Lenka Gomez Tomčalová is an associate and partner at ZCH Legal. She specialises in legal advice, particularly in the field of labour law, including representation of clients in labour disputes and litigation. Together with Lenka, we focused on the area of electronic signing and asked her a few questions in this segment, which is becoming increasingly popular in companies.
Electronic signatures are the trend of today. What are their advantages?
The biggest advantage of electronic signatures is financial, time and logistical savings. Documents can be signed electronically from anywhere, which has proven particularly useful in times of pandemics and work-from-home regimes.
In the case of "higher" electronic signatures, another advantage is the assurance of maintaining the integrity and undeniability of the document thanks to the possibility of verifying that the document has not been changed since its signature, as well as ensuring the inimitability of the electronic signature, unlike the handwritten one.
The ecological aspect cannot be forgotten either - thanks to the use of electronic signatures we can avoid printing documents, thus saving resources again.
And the disadvantages?
The disadvantage for many people may be the necessity to establish a qualified certificate for electronic signatures (in the case of guaranteed and qualified signatures), the associated costs, the choice of a specific technical solution and also the limited validity of the certificate.
An exception is not made for situations where the other party to the contract is not satisfied with electronic signing or refuses it altogether due to lack of experience, lack of information or for any other reason.
There are different types of electronic signatures - simple, guaranteed and qualified. What is the difference between them?
Simple (plain) electronic signature
The basic type is a simple electronic signature, which can be used to replace a normal handwritten signature, for example, when concluding contracts between two private entities. It can take the form of inserting an image with a scan of the handwritten signature, a signature stamp or "drawing" the signature with a mouse.
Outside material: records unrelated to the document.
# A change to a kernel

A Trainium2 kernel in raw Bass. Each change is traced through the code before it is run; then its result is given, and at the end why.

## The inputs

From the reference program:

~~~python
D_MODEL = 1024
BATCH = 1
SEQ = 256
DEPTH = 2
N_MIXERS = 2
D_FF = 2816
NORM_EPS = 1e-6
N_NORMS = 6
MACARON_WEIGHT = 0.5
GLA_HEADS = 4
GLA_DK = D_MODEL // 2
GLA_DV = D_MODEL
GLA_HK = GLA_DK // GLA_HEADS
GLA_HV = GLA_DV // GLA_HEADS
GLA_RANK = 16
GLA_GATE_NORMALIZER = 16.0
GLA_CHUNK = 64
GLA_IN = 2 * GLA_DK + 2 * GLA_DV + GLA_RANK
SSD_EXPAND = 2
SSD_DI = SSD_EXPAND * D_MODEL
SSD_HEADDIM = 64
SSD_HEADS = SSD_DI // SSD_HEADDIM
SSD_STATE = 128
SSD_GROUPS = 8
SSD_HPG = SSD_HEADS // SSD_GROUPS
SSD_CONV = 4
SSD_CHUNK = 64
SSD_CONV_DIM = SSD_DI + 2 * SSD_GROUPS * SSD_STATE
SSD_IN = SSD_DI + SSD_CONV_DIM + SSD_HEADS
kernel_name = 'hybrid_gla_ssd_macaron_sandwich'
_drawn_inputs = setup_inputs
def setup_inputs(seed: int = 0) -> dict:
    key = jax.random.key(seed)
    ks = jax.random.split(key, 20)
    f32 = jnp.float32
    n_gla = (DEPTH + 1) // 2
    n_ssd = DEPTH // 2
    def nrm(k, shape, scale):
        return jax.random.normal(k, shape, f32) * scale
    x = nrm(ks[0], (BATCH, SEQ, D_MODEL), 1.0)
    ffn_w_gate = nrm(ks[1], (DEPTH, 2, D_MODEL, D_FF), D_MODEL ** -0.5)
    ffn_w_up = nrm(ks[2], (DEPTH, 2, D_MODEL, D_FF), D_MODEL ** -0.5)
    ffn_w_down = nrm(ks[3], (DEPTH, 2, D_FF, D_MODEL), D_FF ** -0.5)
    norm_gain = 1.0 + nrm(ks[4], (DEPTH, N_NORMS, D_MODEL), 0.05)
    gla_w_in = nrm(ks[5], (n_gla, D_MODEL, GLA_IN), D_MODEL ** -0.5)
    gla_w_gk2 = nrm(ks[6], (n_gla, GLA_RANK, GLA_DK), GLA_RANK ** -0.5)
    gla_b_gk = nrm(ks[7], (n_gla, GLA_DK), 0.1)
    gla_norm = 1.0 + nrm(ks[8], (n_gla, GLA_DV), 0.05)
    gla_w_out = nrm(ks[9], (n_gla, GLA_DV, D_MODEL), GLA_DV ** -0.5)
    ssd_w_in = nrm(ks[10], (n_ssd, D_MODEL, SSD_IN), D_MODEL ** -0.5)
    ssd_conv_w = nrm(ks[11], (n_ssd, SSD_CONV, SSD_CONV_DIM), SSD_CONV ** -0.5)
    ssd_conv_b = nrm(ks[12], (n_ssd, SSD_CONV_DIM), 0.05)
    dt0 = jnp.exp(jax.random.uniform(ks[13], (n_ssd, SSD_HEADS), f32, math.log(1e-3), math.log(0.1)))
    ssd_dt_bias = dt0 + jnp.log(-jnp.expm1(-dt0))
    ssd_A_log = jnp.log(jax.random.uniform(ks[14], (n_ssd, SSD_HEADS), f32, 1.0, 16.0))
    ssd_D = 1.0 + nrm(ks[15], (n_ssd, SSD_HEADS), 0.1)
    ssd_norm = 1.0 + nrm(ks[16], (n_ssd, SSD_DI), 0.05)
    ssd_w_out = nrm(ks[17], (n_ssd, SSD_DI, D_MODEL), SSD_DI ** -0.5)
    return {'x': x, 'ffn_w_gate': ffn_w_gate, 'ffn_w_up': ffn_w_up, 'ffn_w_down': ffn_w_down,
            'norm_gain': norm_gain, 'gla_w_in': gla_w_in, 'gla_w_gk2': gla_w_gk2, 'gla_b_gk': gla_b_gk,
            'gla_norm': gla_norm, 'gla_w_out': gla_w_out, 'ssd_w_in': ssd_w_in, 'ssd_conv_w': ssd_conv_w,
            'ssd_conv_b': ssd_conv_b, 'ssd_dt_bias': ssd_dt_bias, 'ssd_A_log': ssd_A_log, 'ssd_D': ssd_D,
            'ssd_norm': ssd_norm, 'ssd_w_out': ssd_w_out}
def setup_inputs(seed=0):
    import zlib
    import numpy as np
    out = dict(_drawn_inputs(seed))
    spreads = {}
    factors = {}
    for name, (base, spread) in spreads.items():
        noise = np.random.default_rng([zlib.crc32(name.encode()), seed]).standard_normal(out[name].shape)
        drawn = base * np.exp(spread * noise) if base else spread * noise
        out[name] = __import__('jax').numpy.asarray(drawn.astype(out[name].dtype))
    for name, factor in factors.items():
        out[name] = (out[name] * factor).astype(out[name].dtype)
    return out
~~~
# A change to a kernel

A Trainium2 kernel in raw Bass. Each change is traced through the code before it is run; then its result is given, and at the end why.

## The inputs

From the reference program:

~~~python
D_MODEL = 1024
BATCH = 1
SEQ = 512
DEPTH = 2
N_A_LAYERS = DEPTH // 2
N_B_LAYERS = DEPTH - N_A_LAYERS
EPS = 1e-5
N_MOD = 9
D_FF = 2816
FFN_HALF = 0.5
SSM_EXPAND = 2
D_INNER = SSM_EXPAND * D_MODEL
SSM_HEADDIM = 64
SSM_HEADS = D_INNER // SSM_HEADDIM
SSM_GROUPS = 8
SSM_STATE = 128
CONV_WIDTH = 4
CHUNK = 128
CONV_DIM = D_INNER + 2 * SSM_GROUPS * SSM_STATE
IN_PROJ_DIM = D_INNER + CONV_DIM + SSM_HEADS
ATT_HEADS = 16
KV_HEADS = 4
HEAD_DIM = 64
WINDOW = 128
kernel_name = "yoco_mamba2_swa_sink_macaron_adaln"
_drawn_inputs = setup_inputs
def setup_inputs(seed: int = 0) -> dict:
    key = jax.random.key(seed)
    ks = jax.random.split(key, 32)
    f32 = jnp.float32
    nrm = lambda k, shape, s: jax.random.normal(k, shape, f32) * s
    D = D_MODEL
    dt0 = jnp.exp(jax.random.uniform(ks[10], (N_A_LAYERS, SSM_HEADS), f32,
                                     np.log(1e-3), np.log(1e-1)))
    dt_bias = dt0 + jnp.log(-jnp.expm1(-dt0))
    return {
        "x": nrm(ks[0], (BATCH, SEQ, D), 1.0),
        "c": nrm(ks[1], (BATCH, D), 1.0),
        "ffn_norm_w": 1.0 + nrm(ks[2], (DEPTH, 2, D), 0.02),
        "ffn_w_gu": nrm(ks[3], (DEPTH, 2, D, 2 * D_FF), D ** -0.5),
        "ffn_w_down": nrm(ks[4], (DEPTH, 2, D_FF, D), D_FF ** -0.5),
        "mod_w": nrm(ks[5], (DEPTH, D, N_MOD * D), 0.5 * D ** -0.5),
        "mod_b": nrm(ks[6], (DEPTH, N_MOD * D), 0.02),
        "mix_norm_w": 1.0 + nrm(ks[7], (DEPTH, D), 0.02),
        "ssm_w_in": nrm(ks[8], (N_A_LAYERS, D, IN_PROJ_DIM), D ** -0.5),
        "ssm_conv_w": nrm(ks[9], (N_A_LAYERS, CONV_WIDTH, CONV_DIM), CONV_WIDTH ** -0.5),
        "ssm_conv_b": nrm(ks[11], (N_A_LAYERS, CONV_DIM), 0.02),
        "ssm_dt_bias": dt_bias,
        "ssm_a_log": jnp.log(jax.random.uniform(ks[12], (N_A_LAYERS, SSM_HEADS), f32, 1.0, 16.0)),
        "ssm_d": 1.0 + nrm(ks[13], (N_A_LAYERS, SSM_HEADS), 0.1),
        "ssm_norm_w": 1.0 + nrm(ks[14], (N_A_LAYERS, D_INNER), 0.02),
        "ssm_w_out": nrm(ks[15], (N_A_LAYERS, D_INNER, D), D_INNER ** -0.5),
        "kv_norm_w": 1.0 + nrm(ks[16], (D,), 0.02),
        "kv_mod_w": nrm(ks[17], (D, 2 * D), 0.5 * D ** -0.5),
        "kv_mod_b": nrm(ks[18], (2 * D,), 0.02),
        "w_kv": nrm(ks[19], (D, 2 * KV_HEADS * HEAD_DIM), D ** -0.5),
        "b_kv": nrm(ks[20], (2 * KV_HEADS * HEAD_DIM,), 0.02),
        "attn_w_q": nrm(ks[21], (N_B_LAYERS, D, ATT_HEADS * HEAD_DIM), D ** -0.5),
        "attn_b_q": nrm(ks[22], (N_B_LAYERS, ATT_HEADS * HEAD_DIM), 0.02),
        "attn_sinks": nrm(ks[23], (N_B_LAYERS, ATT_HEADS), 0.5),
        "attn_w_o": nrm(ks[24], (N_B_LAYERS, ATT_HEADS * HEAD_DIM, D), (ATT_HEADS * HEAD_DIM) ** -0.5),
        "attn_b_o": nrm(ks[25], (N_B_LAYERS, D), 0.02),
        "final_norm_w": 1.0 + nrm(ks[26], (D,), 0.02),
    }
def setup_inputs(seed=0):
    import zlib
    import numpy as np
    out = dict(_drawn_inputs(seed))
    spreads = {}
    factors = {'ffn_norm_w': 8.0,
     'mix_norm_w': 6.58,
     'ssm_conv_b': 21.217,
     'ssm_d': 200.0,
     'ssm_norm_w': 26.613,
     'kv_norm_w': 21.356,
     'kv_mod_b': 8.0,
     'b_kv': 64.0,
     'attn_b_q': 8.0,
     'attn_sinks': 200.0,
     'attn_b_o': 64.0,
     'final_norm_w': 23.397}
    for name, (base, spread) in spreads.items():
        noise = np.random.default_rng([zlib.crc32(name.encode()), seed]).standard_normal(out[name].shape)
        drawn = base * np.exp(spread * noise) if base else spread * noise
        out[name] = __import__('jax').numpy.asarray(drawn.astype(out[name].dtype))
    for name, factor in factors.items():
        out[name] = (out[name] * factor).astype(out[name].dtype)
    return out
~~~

Guaranteed electronic signature
With regard to the guaranteed electronic signature, Act No. 297/2016 Coll., on trust services for electronic transactions, does not define a guaranteed electronic signature, but a recognised electronic signature. It is a guaranteed electronic signature that is based on a qualified certificate. This means that it is confirmed by one of the certification service providers, which in the Czech Republic are Česká pošta, s.p., eIdentity a.s. and První certifikační autorita, a.s., who verify the identity of the signatory when issuing it.
This type of electronic signature can be used in the case of signing documents through which I legally act towards public law entities or other persons in connection with the exercise of their powers.
In accordance with the European eIDAS Regulation, such a signature is unambiguously linked to the signatory, enables his or her identification, is created using data for creating electronic signatures with a high level of trust (i.e. a qualified certificate) and is attached to the signed data in such a way that any subsequent change to the data can be detected.
Qualified electronic signature
The highest form of electronic signature is a qualified electronic signature. It is the most secure and safest way of electronic signing, because such a signature can only be created by means of a qualified means on a separate non-transferable medium, e.g. special USB tokens (also in this case, the identity of the signatory is verified by certification service providers when issuing the signature).
This type of electronic signature is required for public signatories, i.e., for example, in the case of the state or local self-government unit, and also for persons in the exercise of their powers. In the case of these persons, additional requirements are also given, such as the attachment of a qualified electronic seal and a qualified electronic stamp.
A qualified electronic signature fully replaces a handwritten signature in all EU Member States and guarantees an unambiguous link between the signature and the signatory. It can be used, among other things, when electronically filing tax returns or communicating with the Czech Social Security Administration, etc.
Electronic signatures save resources.
Not all types of documents can be signed electronically. What kind of documents are they?
In general, until recently, it was not possible to electronically sign documents that require a certified signature. However, as of 1 July this year, an amendment to the Digital Services Act introduced a new feature in this respect, so-called e-legalization. It is therefore now possible to replace the officially certified signature by legalization of the electronic signature in three possible ways - verification by a person authorised to legalize, verification by a public administration information system record and verification of a recognised electronic signature.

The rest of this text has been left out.